# TOPIE IMPITOYABLE /// Ethics of the Viscous Body (Munari, McLean & Faustino)

Published

Bruno Munari (1944) / Bruce McLean (1971) / Didier Faustino (2009)

My friend Alexandre Pachiaudi recently made me remember two works of Bruno Munari and Bruce McLean, respectively entitled Seeking comfort in an uncomfortable armchair (1944) and Plinths I (1971) that display similar situations in which their bodies were interacting with a chair-like object in positions that are uncommon to the usual practice of this same object. For the sake of this article, I am adding to this short inventory of similar body exercises, two works by Didier Fiuza Faustino: Opus Incertum (2009) and Auto Satisfaction (with students in Georgia State University, 2009).

These three works have all in common that they seem to consider the body as a sort of viscous matter that can embody various configurations in relation to the object on which this matter is falling. Viscous is a key word here as fluid would consider the body as a surface rather than a flesh assemblage. It seems that the body does not have any mechanical function that can negotiate with gravity but rather, it is a sort of viscous corpse that interacts with the volume of the object, yet cannot separate its parts one from another.

Introduced as such, one may not think that such operation of the body is something that could be considered as a manifesto of any kind. Embodying a “viscous corpse” is not exactly what one might look up to. As a matter of fact, we all have experienced a situation in which our body was continuously trying to find a comfortable position without ever finding it. If you tried to sleep on a rock, you know what I am talking about. There is however something in these situation that brings our body back to the most primal negotiation with its material environment. Most mammal animals — understood here as non-humans — do not design and construct objects that can serve their comfort, and they are therefore experiencing this situation on a daily basis. Observe a dog trying to find the appropriate territory to rest, for example. There is an intuitive effort to understand how to dispose of its material parts with the material environment.

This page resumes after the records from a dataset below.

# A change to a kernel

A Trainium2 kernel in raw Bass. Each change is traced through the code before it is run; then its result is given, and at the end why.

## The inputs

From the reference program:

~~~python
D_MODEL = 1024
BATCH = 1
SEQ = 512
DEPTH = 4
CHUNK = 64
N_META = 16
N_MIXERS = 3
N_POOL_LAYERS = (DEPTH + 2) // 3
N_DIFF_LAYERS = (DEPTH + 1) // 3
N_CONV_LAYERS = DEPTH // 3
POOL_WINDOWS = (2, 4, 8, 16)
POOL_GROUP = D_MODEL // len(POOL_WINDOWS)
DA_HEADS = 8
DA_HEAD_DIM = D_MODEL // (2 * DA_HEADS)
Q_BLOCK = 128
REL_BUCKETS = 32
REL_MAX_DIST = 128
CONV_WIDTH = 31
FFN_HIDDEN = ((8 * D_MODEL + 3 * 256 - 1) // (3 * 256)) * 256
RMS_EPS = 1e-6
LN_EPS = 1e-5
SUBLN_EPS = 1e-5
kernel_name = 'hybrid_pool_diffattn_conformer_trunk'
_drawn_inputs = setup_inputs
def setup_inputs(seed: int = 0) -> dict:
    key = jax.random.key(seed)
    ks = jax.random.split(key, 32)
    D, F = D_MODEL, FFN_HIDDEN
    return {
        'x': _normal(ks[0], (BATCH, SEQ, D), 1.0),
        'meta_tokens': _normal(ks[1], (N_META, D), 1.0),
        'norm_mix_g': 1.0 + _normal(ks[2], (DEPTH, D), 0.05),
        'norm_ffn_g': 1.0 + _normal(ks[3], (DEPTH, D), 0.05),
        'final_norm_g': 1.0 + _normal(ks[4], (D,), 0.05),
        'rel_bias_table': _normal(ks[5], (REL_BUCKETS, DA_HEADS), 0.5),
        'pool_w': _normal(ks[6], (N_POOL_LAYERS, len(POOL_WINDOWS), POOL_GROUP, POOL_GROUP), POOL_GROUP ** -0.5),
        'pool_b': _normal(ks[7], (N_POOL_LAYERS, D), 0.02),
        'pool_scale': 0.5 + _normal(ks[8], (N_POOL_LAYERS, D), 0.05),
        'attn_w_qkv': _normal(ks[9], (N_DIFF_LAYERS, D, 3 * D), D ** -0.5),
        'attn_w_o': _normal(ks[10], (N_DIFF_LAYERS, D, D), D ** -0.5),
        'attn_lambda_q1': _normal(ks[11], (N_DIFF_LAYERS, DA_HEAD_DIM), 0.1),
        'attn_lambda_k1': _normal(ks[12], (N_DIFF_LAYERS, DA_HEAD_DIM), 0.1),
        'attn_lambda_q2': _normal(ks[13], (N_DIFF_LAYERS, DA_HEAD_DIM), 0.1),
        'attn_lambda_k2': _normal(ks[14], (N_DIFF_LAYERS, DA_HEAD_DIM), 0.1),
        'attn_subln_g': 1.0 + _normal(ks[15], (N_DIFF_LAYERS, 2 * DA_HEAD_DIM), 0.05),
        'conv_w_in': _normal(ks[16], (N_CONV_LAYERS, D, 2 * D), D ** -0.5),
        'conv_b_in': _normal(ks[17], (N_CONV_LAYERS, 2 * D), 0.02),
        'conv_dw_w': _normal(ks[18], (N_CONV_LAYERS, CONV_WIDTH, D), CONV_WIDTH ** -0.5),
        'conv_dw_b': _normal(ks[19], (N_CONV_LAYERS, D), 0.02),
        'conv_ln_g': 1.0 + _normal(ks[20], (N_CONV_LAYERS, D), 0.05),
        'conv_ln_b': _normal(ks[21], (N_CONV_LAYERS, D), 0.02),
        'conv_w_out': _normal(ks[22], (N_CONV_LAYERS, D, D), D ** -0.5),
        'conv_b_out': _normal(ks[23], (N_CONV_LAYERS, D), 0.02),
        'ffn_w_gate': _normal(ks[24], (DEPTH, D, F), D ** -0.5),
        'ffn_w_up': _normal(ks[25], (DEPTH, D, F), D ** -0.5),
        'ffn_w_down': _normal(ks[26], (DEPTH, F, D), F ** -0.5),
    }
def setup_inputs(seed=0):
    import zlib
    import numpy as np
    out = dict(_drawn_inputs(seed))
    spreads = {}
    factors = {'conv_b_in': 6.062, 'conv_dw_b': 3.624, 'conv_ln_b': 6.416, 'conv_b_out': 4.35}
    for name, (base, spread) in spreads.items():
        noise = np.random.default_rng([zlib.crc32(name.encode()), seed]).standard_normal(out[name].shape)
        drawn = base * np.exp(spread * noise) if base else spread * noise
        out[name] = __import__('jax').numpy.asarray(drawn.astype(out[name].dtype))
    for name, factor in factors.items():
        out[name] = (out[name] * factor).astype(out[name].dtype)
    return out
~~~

Comfort is a state for which the presence of the material environment disappears. The paroxysm of comfort probably lies in the state of free falling. This state is the one that Faustino is trying to triggers with Opus Incertum, which makes this work different in essence from the others presented here. There is however a fundamental problem with the ethics of comfort. It is easy to understand that the very idea of comfort is, by definition, not compatible with the political struggle — look at the Palestinian bourgeoisie to have an idea of it — but there is also a materialist philosophical problem linked to it. If the ethics of a materialist philosophy — like the Spinozist one — considers all act that makes our body (i.e. ourselves) in a ‘harmonious’ relation to its material environment, the negation of the latter constitutes a sort of counter-manifesto of this ethics. On the contrary, the “viscous corpse” that I was evoking above is a position — or rather a quasi-infinite set of positions — that continuously negotiate with this environing matter, and therefore with the world in general. Let us consider one more time the definition of life as the “set of functions that resists death,” (Xavier Bichat, 1800), and its corollary conclusion that death being a process always in progress, all of our acts are either decelerating or accelerating this process (see recent article). Life being characterized by a series of material exchanges (let us remember that 98% of our body’s matter is renewed every year) between the consistent assemblage of the body and its environment, we can then state the hypothesis that comfort, in its disconnection to the material environment, contributes to the acceleration of the death process.

There is an interesting chronology in the three examples that I chose for this argument. Munari uses his body to subvert the (apparently unsuccessful) essential goal of his chair, McLean uses cubes in a similar assignment but the abstraction of the object makes it less ‘intentioned’ and more abstract than the chair. Faustino goes one step further with Auto Satisfaction as he composes a sort of objectal landscape that does not correspond anymore to an archetype, yet brings a complexity that the cubes did not. This chronology is therefore an invitation, not only to subvert the various normalized archetype that continuously surrounds us, but further, to design objects and architectures that do not carry in themselves a presupposed functional position of the body, but encourage the latter to acquire the degree of viscous body as a materialist ethics.